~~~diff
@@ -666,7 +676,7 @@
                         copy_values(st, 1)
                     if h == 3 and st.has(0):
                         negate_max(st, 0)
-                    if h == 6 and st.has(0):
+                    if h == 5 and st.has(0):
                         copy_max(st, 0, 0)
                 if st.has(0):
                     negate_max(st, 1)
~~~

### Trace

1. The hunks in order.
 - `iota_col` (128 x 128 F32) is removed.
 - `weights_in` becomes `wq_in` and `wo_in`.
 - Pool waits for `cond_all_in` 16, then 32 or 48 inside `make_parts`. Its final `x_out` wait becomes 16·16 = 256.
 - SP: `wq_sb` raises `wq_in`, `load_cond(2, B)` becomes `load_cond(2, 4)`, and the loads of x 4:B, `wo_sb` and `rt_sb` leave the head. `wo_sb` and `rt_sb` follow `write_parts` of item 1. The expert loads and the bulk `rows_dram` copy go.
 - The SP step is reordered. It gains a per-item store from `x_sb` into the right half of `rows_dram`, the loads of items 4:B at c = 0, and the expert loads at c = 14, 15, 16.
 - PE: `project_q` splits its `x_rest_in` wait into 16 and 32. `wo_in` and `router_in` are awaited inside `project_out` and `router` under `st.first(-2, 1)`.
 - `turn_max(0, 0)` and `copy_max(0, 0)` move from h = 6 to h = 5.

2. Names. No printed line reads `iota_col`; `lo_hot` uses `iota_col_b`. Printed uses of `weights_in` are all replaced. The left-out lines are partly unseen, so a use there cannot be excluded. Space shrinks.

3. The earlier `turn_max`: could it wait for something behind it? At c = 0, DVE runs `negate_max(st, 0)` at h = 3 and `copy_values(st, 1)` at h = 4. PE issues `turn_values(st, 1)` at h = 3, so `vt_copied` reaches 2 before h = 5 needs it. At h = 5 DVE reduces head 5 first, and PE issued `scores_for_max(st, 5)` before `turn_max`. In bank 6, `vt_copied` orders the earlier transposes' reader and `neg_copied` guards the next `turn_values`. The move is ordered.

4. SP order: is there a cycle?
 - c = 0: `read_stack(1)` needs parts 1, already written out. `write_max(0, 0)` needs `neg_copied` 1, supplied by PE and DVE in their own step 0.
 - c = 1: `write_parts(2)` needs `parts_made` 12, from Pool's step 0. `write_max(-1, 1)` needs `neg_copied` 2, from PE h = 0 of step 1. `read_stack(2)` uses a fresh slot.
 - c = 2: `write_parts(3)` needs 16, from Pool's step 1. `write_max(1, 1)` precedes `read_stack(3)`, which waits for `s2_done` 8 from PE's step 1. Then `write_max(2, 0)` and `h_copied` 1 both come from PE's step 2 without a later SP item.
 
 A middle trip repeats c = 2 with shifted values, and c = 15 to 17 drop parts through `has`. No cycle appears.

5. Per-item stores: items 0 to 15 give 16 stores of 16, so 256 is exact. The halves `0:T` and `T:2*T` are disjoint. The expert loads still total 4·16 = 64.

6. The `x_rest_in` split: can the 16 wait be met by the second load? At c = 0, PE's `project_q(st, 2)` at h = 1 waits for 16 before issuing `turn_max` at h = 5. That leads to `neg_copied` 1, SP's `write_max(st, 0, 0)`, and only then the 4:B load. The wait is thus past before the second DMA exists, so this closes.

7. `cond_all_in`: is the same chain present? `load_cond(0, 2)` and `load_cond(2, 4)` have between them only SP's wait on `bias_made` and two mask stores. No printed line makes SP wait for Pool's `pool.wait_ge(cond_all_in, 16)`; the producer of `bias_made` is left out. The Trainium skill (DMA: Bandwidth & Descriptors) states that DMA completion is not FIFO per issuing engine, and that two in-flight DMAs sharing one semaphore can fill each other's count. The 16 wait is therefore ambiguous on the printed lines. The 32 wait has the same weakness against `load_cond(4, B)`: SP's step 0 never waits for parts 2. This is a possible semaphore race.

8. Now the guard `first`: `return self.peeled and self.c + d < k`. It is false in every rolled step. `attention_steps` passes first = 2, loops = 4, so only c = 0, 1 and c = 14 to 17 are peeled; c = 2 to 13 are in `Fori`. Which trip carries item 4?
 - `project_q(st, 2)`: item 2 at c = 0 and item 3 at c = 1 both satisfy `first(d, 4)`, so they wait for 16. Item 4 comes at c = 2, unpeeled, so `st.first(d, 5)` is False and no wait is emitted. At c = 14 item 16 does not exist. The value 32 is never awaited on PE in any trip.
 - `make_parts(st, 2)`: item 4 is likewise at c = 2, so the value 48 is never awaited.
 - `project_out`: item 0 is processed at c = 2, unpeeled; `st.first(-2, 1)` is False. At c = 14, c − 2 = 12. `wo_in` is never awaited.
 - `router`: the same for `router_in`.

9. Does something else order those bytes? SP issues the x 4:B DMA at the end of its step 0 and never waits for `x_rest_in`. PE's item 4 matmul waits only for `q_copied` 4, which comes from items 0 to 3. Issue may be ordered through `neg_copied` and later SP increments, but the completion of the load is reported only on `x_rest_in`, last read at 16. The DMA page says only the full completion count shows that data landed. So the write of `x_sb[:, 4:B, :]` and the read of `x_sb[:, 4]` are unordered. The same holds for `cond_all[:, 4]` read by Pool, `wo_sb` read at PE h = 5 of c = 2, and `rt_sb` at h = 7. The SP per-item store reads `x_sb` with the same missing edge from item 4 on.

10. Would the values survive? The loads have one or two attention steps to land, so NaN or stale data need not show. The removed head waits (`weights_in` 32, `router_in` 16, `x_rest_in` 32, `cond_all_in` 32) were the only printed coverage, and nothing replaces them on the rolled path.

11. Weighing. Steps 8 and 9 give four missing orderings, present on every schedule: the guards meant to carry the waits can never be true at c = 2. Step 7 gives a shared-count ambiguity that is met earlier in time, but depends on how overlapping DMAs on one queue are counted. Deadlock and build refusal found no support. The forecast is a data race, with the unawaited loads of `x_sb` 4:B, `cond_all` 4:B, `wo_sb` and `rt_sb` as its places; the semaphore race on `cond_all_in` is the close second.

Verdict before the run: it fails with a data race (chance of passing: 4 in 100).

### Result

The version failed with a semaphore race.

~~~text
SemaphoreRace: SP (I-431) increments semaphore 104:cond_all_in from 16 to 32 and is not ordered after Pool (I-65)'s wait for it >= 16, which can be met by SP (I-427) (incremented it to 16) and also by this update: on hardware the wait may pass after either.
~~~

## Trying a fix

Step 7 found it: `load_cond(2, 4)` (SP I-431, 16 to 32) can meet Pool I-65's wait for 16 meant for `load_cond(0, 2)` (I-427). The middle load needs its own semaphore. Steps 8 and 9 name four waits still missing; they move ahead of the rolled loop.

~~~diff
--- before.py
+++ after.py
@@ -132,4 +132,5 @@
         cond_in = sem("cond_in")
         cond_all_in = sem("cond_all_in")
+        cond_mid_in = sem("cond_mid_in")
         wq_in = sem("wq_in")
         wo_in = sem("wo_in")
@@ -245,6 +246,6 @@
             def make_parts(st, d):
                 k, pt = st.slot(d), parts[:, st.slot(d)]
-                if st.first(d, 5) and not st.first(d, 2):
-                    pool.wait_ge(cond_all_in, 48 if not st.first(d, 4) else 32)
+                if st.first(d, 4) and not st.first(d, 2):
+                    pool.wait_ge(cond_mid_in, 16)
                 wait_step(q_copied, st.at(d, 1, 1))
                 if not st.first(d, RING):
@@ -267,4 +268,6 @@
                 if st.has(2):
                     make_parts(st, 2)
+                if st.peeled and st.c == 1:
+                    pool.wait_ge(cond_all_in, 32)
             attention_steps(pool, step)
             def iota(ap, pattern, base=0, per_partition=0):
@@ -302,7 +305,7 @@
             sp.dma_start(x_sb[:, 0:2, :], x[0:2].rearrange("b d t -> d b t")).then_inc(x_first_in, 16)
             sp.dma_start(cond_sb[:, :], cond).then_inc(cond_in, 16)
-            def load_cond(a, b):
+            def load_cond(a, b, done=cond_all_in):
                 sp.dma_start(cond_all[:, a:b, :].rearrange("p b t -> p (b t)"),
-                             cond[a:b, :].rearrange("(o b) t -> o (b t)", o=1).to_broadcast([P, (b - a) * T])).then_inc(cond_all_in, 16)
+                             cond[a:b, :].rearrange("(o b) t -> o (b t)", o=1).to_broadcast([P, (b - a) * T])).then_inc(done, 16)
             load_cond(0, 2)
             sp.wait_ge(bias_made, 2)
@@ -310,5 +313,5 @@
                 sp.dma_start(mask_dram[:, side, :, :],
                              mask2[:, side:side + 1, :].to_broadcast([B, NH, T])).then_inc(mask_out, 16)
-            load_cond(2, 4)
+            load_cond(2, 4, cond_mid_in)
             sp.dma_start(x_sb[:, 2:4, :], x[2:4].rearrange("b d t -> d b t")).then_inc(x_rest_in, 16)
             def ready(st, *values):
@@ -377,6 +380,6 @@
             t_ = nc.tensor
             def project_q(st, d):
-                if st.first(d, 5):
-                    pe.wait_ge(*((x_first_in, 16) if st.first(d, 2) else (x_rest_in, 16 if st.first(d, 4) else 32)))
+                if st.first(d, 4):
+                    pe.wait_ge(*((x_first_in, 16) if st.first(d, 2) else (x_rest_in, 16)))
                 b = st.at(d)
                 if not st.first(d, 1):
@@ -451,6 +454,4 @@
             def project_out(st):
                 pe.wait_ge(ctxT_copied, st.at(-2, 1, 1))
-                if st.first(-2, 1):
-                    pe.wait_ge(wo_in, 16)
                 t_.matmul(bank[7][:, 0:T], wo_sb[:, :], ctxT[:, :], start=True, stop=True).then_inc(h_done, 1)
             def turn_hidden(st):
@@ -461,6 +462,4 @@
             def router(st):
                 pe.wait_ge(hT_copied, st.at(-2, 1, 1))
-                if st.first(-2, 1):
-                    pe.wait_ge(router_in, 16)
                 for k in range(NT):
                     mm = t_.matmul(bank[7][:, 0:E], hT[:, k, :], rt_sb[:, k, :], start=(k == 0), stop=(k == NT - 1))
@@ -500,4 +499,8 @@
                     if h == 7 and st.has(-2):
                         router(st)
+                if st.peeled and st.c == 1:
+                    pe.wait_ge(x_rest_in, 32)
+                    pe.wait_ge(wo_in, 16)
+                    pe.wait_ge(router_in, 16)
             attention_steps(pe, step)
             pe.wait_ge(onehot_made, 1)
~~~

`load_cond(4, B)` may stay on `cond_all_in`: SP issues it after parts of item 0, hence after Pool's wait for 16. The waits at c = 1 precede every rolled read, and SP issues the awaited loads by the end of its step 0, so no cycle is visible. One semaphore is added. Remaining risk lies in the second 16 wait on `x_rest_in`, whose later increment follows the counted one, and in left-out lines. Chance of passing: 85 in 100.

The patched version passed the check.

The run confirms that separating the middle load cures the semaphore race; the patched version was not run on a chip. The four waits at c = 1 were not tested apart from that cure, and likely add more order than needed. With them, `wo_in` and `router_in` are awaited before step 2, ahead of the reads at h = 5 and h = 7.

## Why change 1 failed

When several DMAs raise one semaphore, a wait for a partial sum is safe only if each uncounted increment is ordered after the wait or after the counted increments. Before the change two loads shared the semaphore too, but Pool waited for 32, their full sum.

**********

-- EXERCISE --
Please copy each line of the entries in which the word "stores" shows up.

-- ANSWER TO THIS TASK --
5. Per-item stores: items 0 to 15 give 16 stores of 16, so 256 is exact. The halves `0:T` and `T:2*T` are disjoint. The expert loads still total 4·16 = 64.
7. `cond_all_in`: is the same chain present? `load_cond(0, 2)` and `load_cond(2, 4)` have between them only SP's wait on `bias_made` and two mask stores. No printed line makes SP wait for Pool's `pool.wait_ge(cond_all_in, 16)`; the producer of `bias_made` is left out. The Trainium skill (DMA: Bandwidth & Descriptors) states that DMA completion is not FIFO per issuing engine, and that two in-flight DMAs sharing one semaphore can fill each other's count. The 16 wait is therefore ambiguous on the printed lines. The 32 wait has the same weakness against `load_cond(4, B)`: SP's step 0 never waits for parts 2. This is a possible semaphore race.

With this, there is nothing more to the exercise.